(INFORMATION)
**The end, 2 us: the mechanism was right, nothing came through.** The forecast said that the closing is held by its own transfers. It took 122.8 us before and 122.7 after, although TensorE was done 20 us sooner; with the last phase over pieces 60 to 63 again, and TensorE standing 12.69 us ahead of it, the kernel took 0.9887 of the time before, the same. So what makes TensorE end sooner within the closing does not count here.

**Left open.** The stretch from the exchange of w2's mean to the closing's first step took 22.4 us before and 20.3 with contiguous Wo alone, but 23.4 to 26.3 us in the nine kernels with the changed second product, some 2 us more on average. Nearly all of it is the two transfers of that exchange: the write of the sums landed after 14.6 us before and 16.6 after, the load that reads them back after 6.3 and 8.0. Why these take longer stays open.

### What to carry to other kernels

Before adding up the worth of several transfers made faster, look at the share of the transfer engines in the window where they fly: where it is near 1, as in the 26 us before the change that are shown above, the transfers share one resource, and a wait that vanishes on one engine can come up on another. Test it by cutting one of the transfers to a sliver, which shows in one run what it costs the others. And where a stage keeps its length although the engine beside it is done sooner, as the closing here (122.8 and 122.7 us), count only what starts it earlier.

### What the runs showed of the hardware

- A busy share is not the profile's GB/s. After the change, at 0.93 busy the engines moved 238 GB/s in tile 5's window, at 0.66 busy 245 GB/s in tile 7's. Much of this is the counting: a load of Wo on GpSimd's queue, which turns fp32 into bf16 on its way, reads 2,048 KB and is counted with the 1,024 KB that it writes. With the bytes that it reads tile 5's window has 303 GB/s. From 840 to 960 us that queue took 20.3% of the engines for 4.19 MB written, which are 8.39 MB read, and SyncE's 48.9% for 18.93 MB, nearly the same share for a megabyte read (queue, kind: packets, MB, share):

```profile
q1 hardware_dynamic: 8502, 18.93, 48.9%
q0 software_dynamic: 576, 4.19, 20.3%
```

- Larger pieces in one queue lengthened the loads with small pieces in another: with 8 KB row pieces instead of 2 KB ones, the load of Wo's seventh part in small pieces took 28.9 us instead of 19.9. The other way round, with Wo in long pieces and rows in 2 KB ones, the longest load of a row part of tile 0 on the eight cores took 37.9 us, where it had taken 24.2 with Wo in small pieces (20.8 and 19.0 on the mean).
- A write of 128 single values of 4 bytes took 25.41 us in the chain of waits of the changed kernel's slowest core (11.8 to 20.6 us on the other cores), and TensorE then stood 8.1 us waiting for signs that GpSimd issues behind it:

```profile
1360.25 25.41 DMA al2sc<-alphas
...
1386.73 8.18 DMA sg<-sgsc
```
---
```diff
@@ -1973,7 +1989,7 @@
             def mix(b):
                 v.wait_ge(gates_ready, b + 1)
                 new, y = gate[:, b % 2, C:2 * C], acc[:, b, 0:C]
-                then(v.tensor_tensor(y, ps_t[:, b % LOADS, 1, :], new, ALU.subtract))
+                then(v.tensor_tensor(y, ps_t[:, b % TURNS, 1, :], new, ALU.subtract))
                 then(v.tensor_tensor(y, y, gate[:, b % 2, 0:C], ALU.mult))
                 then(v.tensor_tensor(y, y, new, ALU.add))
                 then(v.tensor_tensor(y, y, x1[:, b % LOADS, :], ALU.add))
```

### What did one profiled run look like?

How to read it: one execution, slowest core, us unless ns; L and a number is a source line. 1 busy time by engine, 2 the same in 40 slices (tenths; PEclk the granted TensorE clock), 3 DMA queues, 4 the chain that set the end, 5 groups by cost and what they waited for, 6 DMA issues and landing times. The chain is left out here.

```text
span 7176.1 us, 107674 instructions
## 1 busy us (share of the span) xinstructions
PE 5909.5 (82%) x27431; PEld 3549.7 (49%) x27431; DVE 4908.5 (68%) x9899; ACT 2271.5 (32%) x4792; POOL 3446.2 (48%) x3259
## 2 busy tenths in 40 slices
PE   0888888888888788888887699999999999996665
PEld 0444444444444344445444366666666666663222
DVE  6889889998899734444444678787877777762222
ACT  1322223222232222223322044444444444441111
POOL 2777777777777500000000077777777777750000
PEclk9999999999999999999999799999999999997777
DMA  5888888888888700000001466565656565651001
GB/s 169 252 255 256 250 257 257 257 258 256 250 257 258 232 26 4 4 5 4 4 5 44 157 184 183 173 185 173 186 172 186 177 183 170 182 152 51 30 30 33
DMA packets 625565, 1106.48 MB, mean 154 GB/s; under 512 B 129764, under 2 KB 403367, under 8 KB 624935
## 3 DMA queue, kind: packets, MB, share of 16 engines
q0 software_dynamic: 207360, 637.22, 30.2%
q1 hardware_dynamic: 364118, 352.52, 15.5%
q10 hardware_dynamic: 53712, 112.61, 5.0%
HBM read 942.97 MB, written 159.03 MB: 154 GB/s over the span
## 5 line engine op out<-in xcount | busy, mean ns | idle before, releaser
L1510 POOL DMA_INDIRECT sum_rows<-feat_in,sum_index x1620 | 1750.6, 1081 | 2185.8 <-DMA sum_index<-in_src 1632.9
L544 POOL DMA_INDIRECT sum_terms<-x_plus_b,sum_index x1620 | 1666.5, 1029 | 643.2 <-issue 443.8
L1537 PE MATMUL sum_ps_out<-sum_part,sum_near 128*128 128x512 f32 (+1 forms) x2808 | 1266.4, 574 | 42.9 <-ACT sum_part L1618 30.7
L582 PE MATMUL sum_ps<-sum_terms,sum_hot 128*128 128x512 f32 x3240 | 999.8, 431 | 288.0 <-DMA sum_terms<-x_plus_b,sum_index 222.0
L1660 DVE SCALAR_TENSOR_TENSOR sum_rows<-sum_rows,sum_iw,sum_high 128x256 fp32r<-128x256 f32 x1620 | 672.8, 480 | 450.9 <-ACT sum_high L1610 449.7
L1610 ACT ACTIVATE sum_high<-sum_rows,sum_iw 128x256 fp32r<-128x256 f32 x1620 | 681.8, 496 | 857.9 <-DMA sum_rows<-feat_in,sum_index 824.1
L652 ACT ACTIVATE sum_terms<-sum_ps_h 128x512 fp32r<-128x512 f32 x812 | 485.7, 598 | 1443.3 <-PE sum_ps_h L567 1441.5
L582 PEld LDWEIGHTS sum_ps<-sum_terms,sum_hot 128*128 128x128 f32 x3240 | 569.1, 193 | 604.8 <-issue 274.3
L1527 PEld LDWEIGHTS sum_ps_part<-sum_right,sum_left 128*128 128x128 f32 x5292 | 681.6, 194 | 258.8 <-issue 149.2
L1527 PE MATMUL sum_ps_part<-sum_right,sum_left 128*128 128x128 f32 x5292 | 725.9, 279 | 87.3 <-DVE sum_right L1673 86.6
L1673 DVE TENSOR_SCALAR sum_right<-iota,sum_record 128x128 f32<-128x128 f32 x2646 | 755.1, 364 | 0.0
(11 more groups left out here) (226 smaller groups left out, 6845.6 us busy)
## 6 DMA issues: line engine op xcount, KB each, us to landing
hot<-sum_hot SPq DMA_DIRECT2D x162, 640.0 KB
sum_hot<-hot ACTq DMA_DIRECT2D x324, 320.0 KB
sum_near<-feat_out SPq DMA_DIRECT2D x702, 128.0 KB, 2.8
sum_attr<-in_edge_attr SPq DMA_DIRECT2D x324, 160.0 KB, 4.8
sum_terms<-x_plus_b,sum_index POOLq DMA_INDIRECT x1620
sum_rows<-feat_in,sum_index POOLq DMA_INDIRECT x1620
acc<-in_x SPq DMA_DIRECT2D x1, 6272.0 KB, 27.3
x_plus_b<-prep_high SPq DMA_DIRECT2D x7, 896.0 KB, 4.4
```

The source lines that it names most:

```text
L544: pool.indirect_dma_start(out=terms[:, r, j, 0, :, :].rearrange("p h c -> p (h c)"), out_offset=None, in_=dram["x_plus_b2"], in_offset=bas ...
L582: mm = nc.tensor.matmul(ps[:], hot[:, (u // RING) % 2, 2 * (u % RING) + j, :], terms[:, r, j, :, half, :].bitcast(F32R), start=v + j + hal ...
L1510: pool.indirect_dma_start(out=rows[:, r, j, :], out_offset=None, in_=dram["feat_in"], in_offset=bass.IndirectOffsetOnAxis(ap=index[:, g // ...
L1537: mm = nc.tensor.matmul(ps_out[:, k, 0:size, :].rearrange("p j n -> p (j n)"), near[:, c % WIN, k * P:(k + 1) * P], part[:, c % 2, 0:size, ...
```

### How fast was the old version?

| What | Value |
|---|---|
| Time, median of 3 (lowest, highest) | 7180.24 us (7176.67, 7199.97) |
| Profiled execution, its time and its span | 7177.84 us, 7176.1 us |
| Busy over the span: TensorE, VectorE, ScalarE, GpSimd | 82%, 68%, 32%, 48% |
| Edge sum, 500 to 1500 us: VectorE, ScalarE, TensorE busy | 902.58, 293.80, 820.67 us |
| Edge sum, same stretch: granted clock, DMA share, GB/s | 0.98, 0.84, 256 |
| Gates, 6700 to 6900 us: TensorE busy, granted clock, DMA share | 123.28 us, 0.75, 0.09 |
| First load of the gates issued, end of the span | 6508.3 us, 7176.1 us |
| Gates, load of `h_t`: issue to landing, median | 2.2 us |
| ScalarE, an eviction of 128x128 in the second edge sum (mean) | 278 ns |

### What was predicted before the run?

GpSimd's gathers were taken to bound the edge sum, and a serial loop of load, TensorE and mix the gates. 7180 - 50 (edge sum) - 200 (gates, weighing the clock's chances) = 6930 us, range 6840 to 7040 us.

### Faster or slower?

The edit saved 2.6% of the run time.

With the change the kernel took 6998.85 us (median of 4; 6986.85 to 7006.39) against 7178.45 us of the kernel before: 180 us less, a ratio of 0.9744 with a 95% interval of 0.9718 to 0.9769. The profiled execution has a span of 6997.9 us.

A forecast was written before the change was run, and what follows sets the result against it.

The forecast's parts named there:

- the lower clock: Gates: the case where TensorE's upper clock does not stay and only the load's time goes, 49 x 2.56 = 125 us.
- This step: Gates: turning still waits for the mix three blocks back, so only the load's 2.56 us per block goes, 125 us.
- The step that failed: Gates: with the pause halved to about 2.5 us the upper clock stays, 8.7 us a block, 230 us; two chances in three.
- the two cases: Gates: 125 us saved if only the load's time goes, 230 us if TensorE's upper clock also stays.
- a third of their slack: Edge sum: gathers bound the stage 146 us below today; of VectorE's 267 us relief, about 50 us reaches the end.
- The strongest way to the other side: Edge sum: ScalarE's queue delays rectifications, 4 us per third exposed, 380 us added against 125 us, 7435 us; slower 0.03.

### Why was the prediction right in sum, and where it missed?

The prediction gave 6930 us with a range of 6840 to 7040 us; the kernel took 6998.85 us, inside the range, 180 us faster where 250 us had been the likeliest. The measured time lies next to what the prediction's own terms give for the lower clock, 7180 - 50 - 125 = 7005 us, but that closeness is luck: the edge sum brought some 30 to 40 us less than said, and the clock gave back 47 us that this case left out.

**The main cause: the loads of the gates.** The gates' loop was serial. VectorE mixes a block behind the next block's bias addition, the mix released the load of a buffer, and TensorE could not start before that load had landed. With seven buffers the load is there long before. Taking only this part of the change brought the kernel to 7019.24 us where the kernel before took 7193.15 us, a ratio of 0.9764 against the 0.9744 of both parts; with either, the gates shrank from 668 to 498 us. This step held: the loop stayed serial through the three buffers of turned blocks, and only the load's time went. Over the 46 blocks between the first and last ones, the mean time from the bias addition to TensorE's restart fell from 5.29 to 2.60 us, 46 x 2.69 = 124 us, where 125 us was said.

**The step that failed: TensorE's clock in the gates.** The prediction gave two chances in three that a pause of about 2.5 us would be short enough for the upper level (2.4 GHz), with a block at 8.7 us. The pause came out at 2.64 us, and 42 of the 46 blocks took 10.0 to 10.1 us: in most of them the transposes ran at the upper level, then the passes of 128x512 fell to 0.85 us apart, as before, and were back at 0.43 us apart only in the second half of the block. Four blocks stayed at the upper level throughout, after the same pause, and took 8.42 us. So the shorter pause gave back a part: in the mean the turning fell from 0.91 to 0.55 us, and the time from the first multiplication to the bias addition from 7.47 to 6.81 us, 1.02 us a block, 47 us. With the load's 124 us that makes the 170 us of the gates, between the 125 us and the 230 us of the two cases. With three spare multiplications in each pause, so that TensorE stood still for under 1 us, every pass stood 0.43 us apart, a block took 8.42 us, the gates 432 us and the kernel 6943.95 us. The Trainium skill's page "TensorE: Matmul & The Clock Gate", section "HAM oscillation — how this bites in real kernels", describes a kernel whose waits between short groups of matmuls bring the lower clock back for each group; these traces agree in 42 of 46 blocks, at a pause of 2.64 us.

(YOUR OBJECTIVE) In the listing above, find the line containing "- the lower" and the line containing "- This step: Gates: turning", then retype both and every line between them exactly, with nothing else.

(ANSWER BELOW)
- the lower clock: Gates: the case where TensorE's upper clock does not stay and only the load's time goes, 49 x 2.56 = 125 us.
- This step: Gates: turning still waits for the mix three blocks back, so only the load's 2.56 us per block goes, 125 us.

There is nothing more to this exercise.